◆ **Work task**: What you return should be each line of the data containing the string "larger".
___ Data shown
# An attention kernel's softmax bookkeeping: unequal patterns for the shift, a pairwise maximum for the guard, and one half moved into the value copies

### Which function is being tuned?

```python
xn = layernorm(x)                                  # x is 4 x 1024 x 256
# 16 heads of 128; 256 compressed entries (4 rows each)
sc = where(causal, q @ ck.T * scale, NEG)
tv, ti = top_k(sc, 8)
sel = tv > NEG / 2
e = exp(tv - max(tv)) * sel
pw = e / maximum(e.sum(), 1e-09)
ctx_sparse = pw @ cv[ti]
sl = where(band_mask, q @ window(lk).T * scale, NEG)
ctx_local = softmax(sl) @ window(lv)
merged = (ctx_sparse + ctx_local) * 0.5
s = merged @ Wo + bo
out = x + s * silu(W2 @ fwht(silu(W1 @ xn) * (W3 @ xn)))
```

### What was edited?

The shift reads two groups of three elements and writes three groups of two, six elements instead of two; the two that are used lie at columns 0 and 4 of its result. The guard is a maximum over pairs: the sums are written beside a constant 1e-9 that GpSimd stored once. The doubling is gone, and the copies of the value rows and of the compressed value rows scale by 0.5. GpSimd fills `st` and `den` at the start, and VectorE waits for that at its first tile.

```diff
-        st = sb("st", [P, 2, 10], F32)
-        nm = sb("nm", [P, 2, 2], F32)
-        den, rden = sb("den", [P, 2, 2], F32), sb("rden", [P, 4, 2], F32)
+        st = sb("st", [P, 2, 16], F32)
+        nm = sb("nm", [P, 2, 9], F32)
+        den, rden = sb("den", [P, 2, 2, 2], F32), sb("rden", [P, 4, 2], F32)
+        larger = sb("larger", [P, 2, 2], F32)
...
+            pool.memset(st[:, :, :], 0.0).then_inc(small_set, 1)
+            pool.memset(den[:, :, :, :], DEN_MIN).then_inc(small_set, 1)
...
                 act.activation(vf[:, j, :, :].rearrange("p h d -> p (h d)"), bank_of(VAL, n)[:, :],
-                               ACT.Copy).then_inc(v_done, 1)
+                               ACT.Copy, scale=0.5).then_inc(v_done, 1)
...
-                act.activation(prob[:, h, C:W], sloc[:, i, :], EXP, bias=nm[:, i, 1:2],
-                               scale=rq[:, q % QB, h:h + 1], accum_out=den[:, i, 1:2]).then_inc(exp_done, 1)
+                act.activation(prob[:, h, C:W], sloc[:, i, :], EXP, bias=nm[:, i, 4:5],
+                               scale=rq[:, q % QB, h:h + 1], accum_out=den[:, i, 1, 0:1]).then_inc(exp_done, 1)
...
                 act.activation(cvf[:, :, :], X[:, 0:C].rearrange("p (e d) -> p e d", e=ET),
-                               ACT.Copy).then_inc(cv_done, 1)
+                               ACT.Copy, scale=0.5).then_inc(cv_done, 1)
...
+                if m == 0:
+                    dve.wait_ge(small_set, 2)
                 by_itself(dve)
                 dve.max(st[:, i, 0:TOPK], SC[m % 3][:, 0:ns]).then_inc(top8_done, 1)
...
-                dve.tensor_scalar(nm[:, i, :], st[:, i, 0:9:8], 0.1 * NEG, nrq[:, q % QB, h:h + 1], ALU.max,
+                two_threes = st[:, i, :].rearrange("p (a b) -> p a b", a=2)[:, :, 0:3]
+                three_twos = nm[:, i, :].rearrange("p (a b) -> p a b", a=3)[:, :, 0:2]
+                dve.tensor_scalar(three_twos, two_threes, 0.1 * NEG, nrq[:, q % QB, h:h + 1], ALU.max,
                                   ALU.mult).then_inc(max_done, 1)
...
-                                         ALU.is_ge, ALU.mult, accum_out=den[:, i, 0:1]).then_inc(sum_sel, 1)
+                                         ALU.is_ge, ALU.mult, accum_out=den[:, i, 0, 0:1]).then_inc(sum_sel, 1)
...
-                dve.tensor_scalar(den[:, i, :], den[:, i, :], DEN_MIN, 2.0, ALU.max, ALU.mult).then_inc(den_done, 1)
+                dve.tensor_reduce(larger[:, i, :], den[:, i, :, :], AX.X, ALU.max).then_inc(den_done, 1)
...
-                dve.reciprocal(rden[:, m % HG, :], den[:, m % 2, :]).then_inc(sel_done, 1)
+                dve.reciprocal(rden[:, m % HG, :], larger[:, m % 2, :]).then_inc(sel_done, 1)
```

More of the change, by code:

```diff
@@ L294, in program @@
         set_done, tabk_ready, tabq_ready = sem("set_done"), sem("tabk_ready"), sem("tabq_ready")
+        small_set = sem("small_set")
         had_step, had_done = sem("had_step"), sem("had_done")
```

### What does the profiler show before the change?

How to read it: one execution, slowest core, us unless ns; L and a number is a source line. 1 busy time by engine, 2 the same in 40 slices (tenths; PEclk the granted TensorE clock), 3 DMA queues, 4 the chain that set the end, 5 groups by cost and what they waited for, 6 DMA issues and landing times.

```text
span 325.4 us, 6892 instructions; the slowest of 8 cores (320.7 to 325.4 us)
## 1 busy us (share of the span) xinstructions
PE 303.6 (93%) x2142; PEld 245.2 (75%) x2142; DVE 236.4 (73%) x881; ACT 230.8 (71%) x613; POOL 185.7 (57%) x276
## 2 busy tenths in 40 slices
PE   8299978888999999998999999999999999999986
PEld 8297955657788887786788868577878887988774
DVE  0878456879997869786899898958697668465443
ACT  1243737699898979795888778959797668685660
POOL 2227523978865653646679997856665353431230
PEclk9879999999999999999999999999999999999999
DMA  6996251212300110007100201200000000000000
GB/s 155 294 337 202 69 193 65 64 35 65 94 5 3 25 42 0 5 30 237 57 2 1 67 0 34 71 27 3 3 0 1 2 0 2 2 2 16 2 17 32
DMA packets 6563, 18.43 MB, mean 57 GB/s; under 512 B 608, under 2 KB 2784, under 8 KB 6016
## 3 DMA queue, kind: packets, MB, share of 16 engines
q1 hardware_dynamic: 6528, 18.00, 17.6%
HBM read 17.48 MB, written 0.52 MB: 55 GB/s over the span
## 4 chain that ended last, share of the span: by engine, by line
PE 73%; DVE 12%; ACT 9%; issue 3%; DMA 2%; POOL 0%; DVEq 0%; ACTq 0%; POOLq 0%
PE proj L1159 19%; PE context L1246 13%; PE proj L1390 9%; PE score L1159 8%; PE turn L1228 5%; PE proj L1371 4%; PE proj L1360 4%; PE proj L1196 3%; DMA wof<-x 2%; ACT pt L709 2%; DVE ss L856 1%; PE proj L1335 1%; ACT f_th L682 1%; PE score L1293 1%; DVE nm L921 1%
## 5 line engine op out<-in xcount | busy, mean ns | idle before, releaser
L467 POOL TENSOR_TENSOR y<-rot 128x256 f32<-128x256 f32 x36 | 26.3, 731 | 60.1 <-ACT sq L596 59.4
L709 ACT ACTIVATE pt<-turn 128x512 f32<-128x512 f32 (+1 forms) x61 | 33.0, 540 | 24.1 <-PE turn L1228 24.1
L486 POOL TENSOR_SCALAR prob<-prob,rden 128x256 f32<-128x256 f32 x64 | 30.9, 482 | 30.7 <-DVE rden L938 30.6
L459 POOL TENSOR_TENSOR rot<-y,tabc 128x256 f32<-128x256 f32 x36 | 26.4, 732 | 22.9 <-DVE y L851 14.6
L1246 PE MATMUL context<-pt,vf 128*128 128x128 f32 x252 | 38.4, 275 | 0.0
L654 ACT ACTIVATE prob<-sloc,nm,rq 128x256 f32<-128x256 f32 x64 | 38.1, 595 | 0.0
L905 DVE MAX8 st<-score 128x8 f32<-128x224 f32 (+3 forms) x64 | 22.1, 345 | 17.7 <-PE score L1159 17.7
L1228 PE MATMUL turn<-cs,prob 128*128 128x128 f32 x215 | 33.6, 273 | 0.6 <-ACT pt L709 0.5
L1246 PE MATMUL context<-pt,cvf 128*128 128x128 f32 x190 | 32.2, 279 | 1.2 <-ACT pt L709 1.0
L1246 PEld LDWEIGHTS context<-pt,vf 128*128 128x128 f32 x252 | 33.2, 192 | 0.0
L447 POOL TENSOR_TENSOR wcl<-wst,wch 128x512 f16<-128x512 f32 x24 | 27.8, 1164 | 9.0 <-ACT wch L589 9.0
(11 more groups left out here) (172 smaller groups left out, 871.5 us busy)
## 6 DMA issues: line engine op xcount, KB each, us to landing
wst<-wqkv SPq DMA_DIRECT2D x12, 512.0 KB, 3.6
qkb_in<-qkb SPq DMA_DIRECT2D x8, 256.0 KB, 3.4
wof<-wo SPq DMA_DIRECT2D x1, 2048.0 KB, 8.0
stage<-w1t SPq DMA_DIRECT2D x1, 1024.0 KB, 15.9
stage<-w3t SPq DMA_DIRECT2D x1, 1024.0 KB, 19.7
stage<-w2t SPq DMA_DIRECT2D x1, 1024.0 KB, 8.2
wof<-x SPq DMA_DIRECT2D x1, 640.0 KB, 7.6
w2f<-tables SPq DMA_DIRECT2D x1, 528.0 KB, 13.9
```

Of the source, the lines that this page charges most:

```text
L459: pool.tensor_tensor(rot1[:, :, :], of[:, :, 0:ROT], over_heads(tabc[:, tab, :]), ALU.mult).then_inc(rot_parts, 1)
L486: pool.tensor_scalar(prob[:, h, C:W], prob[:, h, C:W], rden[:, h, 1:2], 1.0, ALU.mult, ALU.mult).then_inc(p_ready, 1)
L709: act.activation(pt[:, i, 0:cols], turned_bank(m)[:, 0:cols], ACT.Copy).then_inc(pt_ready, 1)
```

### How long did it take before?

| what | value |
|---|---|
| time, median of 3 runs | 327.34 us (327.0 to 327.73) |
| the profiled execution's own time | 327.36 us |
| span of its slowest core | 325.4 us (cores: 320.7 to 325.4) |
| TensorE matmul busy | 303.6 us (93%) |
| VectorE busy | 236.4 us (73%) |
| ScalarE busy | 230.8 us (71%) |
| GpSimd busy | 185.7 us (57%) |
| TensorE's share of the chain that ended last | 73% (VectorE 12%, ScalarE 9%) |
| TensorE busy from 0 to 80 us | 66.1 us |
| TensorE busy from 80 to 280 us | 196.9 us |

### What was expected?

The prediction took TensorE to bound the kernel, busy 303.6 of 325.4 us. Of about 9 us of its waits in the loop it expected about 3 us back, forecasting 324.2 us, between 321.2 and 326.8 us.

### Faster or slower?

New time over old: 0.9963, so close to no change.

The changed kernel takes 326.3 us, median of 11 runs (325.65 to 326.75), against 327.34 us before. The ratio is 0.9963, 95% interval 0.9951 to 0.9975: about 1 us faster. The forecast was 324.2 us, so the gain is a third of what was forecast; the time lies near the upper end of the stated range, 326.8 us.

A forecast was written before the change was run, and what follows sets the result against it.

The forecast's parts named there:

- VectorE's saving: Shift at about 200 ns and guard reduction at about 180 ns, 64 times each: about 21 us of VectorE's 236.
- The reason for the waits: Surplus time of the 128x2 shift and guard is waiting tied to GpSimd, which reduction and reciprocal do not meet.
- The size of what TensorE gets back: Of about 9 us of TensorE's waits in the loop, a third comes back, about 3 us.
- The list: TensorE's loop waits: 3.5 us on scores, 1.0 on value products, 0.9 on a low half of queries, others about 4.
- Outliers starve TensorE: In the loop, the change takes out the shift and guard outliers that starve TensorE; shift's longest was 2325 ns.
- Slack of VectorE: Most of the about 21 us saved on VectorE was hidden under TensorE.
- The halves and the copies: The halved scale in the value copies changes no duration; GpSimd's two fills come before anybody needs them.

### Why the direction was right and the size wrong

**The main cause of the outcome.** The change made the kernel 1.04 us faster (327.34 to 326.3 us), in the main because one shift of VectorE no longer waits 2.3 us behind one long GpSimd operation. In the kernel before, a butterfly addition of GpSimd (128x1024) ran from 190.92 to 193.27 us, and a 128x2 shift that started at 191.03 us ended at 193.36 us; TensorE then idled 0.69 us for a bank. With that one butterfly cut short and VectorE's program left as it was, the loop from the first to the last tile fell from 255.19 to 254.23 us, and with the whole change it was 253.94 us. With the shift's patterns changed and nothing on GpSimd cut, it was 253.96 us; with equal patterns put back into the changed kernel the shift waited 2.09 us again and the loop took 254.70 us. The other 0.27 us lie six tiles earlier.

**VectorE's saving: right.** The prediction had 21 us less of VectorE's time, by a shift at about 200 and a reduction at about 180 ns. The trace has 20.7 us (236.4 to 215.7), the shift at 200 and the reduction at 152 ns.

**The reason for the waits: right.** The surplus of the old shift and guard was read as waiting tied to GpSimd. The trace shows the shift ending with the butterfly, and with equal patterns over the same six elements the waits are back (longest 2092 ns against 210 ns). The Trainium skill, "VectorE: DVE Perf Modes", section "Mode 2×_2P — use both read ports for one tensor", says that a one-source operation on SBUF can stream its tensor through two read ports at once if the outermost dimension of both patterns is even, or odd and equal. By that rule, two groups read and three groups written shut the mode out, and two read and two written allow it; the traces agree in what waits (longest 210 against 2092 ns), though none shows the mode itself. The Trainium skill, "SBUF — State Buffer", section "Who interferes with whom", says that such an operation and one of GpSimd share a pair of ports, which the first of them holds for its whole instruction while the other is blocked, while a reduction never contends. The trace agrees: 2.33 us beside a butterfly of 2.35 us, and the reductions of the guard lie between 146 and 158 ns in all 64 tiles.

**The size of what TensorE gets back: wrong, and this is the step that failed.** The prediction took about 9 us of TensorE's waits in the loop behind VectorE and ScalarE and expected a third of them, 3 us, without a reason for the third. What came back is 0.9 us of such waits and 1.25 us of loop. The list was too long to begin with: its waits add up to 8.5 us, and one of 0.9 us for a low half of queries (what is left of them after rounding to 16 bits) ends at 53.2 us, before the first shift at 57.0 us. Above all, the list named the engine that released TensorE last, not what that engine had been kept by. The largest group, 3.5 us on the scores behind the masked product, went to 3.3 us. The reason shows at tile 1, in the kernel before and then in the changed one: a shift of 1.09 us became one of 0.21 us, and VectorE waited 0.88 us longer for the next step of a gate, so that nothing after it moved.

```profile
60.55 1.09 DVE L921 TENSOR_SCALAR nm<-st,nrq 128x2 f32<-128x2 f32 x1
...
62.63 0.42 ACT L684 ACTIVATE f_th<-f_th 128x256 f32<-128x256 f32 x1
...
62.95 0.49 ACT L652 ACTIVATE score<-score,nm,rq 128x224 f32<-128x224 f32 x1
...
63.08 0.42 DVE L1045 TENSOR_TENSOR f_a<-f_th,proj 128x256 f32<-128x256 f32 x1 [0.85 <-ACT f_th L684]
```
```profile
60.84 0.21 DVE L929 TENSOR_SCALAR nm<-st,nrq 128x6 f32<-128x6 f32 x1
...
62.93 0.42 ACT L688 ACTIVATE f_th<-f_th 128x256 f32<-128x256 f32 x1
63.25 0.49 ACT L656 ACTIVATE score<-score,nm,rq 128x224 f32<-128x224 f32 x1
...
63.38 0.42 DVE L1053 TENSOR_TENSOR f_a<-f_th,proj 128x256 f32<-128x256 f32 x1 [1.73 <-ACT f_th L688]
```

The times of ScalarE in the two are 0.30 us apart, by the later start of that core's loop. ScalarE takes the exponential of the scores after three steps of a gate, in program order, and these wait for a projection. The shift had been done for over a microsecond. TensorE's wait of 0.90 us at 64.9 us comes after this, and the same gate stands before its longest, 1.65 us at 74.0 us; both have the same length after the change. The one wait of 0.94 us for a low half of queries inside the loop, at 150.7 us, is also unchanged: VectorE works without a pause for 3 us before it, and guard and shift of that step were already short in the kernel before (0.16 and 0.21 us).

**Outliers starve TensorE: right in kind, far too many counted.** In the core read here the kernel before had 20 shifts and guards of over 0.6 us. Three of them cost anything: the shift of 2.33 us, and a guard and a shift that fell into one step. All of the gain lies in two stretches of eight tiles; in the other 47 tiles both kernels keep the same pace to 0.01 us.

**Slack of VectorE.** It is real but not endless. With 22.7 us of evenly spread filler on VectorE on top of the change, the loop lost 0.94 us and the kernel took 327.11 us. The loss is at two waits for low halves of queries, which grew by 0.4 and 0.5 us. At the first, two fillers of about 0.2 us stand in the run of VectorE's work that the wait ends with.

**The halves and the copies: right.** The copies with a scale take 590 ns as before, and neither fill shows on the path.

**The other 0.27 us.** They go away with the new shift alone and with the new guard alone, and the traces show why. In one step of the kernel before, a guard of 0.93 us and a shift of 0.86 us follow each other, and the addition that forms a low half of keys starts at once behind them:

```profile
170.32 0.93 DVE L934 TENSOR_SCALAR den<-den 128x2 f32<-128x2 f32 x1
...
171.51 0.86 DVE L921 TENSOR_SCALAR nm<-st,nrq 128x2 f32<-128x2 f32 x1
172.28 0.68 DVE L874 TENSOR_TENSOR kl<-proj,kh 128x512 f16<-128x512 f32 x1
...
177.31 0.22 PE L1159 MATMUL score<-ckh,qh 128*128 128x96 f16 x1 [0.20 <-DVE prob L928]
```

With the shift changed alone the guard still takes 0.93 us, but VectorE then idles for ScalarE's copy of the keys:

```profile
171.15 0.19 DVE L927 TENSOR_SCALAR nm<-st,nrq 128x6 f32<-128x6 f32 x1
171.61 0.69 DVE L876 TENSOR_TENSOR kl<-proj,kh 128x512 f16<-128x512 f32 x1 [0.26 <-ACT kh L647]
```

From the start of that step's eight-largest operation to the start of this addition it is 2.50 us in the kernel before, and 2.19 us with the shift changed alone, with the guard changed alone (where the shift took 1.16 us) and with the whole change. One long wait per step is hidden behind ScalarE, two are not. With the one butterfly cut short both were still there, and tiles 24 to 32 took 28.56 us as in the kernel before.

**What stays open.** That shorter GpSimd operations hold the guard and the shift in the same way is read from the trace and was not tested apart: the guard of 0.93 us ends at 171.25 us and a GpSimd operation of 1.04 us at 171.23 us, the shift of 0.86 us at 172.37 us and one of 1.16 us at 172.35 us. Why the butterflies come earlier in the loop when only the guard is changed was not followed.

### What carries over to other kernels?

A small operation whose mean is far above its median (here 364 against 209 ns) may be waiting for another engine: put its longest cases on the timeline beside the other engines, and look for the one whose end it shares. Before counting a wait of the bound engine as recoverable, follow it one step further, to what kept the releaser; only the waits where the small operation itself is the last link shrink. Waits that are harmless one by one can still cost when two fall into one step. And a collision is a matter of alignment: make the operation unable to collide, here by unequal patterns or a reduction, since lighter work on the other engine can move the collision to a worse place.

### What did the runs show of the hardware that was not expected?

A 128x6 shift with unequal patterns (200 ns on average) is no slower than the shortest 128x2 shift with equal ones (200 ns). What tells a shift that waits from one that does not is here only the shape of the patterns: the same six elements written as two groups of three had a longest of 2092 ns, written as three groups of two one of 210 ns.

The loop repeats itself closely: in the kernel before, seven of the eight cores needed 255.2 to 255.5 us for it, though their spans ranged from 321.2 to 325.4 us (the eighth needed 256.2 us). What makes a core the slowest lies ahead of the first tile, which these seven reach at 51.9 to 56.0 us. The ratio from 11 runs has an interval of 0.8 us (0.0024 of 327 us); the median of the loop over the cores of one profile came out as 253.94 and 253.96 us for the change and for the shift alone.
______
◆ **Response box**:
+        larger = sb("larger", [P, 2, 2], F32)
+                dve.tensor_reduce(larger[:, i, :], den[:, i, :, :], AX.X, ALU.max).then_inc(den_done, 1)
+                dve.reciprocal(rden[:, m % HG, :], larger[:, m % 2, :]).then_inc(sel_done, 1)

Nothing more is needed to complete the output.